If a separate equilibration stage is not necessary, or if a simple robust setup is preferred, one
can also run the whole trajectory with an intermediate coupling strength, for example TIMECON 100.
This is often sufficient for ordinary room-temperature or moderately high-temperature simulations,
and the equilibration and production parts may then differ only in which initial frames are
discarded from the analysis.
If the target temperature is very high, directly heating to that temperature can make the simulation
likely to crash. In such cases, staged heating is recommended: increase
TEMPERATURE through several short equilibration stages until
the final target temperature is reached. This is especially useful for AIMD at several thousand
kelvin, reactive systems, poor initial structures, or systems with close contacts. The thermostat
TIMECON still controls the coupling strength within each stage, but it does not replace the need
for a gradual temperature schedule when an abrupt jump would destabilise the trajectory.
For cooling or annealing, it is usually best to lower the target temperature in stages, especially
when the final structure depends on the cooling path. One-step cooling can also be used, but the
thermostat coupling should be weak enough, with a sufficiently large TIMECON so that the
temperature decreases slowly rather than being quenched abruptly. The appropriate schedule depends
on the system and on whether the goal is sampling, relaxation, or deliberate annealing.
For stochastic equilibration, use the LANGEVIN ensemble and adjust
GAMMA: smaller values are closer to NVE-like dynamics and
equilibrate more slowly; larger values thermostat more aggressively.
Temperature is an instantaneous kinetic estimator and is expected to fluctuate. A single snapshot at the target temperature is not evidence of equilibration. Check structural, energetic, and property-specific observables. For heterogeneous systems, do not rely only on total energy or global temperature; also inspect the region of interest.

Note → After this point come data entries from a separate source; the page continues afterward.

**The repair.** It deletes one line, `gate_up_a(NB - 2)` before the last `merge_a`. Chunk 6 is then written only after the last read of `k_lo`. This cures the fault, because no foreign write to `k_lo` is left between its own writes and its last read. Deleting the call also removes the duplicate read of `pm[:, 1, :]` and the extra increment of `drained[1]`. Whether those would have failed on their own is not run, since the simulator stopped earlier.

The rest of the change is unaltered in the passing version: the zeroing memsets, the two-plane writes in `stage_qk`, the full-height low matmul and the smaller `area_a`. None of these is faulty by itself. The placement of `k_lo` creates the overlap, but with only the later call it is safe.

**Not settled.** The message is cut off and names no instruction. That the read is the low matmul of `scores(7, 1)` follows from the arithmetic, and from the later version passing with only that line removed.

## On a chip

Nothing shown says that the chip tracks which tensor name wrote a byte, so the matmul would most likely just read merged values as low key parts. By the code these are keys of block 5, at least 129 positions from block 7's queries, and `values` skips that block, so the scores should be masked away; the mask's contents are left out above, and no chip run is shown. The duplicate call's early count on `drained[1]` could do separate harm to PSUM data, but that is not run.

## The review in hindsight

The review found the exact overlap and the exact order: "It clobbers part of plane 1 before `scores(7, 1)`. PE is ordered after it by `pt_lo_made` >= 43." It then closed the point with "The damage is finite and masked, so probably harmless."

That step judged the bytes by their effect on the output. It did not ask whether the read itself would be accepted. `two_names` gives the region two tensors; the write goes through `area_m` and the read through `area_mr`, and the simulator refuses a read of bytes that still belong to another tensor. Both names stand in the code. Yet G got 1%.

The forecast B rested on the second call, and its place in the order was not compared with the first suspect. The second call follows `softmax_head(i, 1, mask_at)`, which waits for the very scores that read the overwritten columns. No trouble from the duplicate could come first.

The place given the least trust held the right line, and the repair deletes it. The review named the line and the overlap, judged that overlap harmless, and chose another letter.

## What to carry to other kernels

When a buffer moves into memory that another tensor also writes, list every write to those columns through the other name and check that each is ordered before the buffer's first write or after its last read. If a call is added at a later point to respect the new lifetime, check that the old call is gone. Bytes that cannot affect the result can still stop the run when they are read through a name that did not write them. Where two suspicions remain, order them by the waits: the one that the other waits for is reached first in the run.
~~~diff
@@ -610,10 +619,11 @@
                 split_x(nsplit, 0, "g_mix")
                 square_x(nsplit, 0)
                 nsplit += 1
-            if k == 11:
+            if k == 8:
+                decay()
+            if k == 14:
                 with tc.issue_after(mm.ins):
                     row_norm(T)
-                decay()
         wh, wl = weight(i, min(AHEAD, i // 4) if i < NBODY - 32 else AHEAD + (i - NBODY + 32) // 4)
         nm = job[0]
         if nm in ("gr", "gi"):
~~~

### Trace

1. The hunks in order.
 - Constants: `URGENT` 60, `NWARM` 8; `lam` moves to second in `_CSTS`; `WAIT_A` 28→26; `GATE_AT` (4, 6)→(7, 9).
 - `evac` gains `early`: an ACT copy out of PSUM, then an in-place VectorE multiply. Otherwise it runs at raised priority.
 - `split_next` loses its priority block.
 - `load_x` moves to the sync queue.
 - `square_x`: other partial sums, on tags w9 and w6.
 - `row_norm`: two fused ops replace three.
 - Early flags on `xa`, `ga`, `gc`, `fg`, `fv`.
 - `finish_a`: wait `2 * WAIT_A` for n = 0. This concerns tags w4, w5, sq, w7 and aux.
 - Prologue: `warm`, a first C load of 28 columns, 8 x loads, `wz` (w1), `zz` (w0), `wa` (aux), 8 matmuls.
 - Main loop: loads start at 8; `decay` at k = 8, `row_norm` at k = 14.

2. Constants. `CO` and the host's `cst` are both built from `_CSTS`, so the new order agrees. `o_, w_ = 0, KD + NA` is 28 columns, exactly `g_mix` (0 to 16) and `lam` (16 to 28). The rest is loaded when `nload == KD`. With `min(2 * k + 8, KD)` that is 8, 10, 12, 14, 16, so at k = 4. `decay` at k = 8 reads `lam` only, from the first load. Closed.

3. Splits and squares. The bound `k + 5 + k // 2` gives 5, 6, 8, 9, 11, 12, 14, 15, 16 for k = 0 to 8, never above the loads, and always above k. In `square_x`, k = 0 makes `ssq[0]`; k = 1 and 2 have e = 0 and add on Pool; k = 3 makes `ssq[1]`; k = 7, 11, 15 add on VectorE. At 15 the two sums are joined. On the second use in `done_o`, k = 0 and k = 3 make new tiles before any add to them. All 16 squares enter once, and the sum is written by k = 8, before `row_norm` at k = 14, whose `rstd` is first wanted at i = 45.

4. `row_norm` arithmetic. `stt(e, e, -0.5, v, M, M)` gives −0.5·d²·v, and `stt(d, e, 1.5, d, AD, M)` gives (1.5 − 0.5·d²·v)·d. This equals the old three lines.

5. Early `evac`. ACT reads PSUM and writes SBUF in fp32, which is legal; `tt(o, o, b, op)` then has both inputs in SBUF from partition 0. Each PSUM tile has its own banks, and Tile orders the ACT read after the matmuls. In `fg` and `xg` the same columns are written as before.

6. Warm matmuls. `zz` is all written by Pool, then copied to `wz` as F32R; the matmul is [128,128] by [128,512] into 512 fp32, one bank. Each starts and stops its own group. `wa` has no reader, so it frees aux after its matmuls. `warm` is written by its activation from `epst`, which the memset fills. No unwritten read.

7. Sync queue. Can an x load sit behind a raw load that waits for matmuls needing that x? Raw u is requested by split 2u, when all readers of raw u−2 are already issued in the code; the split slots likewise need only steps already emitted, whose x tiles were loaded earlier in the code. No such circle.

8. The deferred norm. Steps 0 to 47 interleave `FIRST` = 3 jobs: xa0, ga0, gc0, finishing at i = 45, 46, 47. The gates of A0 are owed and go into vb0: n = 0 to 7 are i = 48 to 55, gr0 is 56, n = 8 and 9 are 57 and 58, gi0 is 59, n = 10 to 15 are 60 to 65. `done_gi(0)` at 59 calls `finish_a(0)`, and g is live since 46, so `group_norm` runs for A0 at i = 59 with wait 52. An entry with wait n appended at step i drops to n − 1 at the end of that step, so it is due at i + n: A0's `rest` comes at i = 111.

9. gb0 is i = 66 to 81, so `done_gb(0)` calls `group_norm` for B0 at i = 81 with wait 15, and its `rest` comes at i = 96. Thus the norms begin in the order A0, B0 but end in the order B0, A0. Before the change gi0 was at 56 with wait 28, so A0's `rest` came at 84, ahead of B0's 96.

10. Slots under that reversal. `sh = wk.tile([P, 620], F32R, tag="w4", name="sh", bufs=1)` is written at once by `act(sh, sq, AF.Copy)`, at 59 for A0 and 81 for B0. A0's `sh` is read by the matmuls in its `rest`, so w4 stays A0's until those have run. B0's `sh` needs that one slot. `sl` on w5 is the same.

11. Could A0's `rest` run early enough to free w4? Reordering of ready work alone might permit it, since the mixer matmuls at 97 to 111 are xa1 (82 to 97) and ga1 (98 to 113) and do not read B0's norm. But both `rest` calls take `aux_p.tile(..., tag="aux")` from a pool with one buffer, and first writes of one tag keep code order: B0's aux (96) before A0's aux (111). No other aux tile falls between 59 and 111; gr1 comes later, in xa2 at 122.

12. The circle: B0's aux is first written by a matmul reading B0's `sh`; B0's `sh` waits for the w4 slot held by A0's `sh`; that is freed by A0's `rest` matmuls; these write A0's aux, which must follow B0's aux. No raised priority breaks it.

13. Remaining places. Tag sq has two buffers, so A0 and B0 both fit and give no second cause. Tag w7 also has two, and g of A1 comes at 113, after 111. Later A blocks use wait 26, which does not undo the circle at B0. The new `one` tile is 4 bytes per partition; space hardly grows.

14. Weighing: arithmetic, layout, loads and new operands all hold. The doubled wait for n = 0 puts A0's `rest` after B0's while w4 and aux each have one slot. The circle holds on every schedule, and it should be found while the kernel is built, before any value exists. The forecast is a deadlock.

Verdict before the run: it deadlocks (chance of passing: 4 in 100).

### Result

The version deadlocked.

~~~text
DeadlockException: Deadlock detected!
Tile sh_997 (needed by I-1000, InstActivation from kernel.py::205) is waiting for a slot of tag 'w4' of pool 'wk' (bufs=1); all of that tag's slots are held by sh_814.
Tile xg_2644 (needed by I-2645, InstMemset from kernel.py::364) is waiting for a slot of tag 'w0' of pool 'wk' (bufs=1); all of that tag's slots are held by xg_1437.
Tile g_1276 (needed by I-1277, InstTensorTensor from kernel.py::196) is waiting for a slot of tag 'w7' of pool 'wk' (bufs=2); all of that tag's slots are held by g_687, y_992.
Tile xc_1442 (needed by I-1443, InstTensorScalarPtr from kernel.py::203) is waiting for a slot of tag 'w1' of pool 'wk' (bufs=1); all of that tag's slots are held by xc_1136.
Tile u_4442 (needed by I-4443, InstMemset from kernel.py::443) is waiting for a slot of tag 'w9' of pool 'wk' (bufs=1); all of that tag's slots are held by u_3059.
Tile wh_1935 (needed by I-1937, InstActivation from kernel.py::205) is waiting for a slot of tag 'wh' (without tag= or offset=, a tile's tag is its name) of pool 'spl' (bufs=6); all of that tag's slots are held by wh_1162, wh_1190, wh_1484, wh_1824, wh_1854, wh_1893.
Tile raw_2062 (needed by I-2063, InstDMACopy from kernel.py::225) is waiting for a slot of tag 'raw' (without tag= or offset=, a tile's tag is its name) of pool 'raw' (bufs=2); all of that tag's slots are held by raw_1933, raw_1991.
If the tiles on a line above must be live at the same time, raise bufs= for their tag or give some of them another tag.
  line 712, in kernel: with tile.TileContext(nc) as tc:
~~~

Trajectories, energies, and restarts
The trajectory is controlled by MOTION/PRINT/TRAJECTORY. By
default, positions are written to files such as project-pos-1.xyz, where project is the value of
PROJECT_NAME. Velocities, forces, cell vectors, stresses, and
restart files are controlled by other print keys in MOTION/PRINT.
The file project-1.ener is often the first file to inspect. It contains columns such as
md_step, time[fs], e_kin[hartree], temp[K], e_pot[hartree], e_tot[hartree], elapsed_time_per_step[s]
For thermostatted or barostatted simulations, also inspect the corresponding conserved quantity or cell output when available. For production runs, write restart files frequently enough that the trajectory can be continued without losing significant sampling time.
Validation checklist
Before running a long production trajectory, it is suggested to check that:
The planned length of trajectory and reserved computational time is long enough to overcome (auto)correlations and/or observe phenomena;
The force method and key parameters is validated on the particular system and is suitable for describing the target property;
The structure is physically reasonable and the shortest interatomic distances are sensible;
The periodic cell is large enough for the target property;
The SCF procedure converges reliably on representative snapshots;
The extrapolation method reduces SCF iterations without causing instability;
The time step gives acceptable energy conservation in a short test;
Thermostat and barostat time constants do not dominate the physical dynamics of interest;
NPT cell fluctuations are reasonable and not dominated by small-cell oscillations;
Output frequencies are sufficient for the target analysis but not so high that I/O dominates.